» **Problem to work on**:
Determine how many lines in the records below contain "fillers", then state that number alone.

» **Extracted records**:
|---|

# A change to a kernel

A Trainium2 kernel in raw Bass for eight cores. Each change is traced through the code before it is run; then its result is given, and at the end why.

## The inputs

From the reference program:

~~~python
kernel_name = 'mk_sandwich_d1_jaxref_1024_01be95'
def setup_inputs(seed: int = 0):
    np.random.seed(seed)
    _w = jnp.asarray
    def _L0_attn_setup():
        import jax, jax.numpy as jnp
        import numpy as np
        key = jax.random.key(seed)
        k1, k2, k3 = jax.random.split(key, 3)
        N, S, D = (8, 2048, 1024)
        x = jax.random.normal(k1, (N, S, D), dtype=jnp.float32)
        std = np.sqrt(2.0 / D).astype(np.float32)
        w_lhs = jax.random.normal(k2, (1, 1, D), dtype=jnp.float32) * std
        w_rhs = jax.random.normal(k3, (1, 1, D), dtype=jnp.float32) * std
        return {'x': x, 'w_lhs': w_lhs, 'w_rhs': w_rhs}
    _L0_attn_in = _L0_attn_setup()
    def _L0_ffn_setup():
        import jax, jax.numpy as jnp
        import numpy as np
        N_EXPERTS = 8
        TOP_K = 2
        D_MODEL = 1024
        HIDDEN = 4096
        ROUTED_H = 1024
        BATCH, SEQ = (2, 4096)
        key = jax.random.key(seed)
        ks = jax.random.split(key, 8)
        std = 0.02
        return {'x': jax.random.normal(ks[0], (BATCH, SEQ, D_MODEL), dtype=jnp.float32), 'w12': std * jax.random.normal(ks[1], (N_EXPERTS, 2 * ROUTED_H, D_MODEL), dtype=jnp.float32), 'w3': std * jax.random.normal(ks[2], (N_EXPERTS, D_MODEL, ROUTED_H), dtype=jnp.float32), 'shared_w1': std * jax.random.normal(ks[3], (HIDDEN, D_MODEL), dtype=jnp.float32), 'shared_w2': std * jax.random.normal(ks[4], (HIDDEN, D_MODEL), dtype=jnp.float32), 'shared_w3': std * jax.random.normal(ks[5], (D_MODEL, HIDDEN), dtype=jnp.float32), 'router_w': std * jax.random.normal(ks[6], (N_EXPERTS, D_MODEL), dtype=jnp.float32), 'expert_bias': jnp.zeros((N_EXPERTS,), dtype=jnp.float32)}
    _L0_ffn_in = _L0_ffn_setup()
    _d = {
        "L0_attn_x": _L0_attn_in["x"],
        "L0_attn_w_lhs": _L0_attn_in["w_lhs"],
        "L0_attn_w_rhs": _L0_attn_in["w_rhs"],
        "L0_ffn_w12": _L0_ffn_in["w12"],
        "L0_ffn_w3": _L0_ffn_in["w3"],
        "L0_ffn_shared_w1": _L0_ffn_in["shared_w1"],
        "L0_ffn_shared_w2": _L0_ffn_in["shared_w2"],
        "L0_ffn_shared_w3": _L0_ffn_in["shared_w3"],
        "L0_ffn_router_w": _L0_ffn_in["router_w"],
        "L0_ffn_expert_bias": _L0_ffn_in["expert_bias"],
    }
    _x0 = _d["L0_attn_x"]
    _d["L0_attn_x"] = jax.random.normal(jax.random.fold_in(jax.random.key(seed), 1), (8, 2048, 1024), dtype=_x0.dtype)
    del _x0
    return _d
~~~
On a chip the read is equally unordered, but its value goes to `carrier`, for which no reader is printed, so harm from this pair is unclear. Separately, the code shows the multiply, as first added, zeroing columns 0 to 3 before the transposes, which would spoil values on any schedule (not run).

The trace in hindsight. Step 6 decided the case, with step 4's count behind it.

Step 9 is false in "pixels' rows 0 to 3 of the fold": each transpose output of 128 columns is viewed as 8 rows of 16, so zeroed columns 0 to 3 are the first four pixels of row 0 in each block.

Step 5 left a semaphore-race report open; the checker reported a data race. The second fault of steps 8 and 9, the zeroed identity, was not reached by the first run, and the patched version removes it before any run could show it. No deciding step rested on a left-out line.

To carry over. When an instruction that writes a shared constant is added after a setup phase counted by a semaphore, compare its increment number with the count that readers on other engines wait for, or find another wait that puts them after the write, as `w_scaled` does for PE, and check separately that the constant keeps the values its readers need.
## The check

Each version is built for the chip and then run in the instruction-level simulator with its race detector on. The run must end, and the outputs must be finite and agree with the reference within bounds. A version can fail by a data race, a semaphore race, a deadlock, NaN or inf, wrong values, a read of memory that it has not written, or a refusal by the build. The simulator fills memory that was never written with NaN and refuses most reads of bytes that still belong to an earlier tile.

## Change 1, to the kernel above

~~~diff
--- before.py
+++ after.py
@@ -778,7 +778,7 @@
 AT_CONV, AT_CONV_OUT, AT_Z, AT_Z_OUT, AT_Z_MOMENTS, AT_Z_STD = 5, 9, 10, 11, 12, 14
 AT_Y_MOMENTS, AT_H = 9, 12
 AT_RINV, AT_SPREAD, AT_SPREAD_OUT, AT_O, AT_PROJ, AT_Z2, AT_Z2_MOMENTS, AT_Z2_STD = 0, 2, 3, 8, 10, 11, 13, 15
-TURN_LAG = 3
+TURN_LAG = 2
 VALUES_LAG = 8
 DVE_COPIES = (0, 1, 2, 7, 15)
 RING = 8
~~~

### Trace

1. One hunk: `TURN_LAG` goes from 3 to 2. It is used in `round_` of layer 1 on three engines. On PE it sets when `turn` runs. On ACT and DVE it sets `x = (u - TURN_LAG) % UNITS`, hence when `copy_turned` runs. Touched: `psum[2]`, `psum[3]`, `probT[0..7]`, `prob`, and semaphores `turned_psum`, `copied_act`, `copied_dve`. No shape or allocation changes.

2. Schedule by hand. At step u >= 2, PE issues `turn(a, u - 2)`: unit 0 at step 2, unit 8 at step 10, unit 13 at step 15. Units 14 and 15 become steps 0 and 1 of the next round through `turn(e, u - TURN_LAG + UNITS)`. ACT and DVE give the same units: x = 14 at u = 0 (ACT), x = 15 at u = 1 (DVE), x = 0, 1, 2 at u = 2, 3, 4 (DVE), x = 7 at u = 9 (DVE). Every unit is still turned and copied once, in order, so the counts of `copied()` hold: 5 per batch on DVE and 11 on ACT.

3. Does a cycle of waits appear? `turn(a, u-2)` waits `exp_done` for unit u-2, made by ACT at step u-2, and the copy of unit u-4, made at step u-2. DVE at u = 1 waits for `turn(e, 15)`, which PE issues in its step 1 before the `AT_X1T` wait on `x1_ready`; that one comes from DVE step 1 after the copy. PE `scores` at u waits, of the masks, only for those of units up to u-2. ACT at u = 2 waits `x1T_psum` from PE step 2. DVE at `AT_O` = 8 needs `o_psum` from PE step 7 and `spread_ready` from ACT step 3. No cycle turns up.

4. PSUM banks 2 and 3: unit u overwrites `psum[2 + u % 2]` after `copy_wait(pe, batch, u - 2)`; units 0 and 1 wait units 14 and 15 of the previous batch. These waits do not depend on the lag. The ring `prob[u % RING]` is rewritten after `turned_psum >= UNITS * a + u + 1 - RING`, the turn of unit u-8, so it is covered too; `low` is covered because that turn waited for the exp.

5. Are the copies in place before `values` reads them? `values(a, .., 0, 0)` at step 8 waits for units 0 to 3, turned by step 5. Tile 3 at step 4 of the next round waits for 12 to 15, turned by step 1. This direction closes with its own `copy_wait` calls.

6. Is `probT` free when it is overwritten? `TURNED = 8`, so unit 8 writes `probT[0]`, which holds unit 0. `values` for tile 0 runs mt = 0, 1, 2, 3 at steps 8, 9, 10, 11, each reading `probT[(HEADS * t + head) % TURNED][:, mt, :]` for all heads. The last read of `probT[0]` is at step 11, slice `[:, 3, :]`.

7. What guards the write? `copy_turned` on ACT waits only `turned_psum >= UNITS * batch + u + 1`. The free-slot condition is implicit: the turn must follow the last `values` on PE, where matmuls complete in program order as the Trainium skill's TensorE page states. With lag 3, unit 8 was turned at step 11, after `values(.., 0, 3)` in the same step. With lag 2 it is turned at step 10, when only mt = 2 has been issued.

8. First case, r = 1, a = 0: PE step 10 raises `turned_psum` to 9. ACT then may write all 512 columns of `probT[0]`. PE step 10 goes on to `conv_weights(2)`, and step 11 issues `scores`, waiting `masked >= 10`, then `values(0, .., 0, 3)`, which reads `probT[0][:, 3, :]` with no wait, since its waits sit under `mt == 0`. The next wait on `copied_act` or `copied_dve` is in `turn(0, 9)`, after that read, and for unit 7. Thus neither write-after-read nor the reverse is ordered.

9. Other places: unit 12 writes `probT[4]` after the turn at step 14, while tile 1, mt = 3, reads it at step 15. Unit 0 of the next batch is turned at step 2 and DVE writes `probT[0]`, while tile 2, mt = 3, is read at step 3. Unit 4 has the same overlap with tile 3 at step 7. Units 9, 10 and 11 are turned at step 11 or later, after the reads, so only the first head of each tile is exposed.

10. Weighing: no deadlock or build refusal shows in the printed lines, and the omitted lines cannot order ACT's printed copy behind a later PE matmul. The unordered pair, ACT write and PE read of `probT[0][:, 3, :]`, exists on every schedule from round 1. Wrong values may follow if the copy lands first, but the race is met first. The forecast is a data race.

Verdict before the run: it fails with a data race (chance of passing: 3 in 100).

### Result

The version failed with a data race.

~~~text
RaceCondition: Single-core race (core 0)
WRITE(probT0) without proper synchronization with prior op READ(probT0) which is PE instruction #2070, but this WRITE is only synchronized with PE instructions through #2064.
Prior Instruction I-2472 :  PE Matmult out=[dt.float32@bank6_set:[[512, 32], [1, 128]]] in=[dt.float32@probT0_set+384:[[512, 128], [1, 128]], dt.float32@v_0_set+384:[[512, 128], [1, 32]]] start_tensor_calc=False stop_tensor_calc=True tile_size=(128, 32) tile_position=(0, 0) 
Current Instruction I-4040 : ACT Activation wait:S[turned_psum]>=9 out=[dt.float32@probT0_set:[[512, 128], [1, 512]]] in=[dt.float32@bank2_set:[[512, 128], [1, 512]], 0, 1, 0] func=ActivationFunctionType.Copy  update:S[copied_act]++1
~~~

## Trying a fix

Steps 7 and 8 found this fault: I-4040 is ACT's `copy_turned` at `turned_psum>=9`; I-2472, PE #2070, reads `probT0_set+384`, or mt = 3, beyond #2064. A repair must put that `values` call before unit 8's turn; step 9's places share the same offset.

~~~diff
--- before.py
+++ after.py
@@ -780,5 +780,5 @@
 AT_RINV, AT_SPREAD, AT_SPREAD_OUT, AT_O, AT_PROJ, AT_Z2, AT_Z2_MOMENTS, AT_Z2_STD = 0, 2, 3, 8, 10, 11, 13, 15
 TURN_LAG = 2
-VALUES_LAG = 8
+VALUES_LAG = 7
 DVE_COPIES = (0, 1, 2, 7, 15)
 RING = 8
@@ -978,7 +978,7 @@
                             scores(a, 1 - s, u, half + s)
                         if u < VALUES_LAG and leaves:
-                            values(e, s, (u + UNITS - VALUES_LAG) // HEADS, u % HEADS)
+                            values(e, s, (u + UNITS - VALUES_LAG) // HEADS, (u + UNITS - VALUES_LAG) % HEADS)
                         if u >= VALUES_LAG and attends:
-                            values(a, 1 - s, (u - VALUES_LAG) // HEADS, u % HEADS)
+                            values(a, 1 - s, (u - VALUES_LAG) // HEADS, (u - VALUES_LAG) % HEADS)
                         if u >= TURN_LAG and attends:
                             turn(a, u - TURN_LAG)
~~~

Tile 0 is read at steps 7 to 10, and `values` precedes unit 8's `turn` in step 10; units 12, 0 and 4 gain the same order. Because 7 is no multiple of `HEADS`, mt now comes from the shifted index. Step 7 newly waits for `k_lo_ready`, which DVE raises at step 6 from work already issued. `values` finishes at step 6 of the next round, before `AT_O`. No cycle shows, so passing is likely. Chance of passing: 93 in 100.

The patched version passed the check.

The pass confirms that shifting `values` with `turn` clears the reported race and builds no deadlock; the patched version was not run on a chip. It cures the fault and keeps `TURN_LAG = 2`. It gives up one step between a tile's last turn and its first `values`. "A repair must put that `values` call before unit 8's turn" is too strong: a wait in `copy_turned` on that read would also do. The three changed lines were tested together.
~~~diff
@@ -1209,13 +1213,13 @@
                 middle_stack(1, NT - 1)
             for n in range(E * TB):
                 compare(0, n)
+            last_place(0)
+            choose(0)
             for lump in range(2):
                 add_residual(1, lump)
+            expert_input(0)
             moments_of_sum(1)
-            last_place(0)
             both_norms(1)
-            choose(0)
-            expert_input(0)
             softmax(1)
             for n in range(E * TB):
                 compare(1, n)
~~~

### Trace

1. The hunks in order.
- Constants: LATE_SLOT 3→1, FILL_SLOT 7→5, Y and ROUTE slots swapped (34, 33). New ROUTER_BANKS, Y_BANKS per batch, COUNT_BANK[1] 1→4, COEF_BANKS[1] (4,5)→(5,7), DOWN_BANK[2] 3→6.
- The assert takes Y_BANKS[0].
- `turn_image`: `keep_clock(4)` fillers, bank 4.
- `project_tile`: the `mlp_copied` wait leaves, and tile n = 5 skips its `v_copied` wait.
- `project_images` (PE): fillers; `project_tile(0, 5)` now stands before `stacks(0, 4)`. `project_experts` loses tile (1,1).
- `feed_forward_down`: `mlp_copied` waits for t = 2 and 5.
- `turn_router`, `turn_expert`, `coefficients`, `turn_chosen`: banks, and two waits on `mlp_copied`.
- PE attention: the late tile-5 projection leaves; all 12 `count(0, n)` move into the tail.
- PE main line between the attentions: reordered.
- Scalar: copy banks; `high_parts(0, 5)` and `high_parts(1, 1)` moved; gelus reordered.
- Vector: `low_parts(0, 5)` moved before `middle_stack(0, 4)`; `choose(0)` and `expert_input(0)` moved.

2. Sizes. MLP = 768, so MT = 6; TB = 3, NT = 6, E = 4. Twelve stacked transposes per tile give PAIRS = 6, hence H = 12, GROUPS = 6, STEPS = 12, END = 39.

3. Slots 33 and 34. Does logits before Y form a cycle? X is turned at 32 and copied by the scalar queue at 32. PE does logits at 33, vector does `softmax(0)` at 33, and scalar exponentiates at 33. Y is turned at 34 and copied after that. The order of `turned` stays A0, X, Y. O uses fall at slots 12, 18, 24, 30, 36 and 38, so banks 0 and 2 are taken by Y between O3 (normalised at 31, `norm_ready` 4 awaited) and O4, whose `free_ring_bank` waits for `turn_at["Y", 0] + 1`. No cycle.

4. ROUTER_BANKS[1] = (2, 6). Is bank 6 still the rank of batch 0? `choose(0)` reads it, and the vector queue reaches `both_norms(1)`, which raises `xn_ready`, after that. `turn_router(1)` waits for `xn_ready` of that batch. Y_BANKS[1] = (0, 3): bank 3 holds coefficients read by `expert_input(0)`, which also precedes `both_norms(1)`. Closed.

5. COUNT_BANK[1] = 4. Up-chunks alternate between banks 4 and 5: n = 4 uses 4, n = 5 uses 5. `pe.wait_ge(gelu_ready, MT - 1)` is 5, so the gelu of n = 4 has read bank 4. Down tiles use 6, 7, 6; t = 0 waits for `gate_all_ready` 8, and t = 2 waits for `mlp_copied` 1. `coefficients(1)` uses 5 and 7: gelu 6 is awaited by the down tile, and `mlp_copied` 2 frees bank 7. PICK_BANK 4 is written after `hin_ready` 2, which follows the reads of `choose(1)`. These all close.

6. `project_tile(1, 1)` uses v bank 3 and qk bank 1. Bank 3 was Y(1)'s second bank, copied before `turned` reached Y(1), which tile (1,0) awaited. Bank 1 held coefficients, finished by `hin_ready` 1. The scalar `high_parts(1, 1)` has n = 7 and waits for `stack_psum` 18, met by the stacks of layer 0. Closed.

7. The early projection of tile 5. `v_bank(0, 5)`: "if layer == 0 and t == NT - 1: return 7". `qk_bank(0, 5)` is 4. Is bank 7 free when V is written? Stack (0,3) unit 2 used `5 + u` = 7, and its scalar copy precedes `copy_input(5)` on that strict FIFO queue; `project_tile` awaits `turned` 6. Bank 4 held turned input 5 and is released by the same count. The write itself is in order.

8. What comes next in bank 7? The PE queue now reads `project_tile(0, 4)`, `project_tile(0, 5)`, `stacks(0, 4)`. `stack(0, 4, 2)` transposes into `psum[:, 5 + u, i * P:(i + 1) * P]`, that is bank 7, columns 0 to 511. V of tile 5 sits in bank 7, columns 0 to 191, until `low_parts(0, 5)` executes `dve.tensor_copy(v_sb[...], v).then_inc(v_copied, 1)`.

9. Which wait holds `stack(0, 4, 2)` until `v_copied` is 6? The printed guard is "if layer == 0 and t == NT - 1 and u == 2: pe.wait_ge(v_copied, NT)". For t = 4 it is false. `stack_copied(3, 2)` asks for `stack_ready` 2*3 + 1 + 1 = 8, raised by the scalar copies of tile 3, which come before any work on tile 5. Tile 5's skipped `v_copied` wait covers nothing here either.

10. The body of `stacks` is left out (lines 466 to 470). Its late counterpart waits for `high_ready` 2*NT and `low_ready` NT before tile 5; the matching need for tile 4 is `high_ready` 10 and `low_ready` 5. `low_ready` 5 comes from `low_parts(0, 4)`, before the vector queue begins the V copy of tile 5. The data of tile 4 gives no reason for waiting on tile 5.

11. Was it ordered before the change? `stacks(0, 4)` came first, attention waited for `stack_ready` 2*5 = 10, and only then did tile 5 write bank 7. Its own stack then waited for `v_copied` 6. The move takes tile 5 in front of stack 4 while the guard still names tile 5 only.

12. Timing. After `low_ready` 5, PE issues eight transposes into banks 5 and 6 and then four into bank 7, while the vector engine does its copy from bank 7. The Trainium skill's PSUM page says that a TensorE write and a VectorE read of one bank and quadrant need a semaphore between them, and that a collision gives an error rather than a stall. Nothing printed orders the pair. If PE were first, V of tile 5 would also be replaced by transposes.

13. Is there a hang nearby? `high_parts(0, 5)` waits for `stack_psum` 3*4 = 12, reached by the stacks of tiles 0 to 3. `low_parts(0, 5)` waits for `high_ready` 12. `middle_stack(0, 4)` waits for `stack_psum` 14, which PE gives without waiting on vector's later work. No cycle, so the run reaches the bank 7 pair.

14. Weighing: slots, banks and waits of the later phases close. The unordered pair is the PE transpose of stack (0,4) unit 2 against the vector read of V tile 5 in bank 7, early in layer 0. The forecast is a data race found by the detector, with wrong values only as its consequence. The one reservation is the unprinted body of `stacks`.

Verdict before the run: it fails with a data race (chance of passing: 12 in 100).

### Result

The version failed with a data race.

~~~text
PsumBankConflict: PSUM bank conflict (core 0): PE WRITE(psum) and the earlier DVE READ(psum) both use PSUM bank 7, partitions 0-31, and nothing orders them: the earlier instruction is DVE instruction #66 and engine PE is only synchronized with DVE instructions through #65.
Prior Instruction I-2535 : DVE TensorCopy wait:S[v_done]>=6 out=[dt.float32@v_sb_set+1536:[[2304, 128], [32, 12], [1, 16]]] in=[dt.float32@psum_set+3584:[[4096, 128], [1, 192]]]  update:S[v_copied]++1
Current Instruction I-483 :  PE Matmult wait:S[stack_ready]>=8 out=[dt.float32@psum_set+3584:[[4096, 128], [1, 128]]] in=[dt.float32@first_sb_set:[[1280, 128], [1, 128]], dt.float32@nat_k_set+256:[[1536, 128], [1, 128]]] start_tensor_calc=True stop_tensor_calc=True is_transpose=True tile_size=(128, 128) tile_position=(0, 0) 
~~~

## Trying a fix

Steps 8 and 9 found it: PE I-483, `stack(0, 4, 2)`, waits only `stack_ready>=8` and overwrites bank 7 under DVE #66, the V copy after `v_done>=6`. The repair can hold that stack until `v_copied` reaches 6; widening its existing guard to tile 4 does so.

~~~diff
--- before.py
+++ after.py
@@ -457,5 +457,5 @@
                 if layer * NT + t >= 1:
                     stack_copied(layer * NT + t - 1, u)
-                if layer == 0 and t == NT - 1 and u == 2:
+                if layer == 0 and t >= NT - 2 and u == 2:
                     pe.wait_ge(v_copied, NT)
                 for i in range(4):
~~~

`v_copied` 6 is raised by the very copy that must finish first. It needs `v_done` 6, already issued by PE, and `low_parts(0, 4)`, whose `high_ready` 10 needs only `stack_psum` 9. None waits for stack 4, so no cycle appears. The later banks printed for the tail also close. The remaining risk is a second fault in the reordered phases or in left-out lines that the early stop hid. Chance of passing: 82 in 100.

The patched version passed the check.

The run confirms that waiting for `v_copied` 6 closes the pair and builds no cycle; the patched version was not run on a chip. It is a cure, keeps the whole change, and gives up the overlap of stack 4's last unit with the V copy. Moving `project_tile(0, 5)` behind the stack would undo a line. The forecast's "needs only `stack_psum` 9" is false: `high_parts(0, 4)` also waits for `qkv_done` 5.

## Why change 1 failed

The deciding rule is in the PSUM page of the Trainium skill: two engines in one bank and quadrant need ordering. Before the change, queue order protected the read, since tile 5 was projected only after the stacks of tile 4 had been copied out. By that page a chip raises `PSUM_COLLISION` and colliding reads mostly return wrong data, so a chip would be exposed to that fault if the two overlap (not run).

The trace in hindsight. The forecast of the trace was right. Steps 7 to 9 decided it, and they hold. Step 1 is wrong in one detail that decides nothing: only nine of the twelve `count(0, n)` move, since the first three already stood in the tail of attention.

|---|

» **Finished exercise**:
2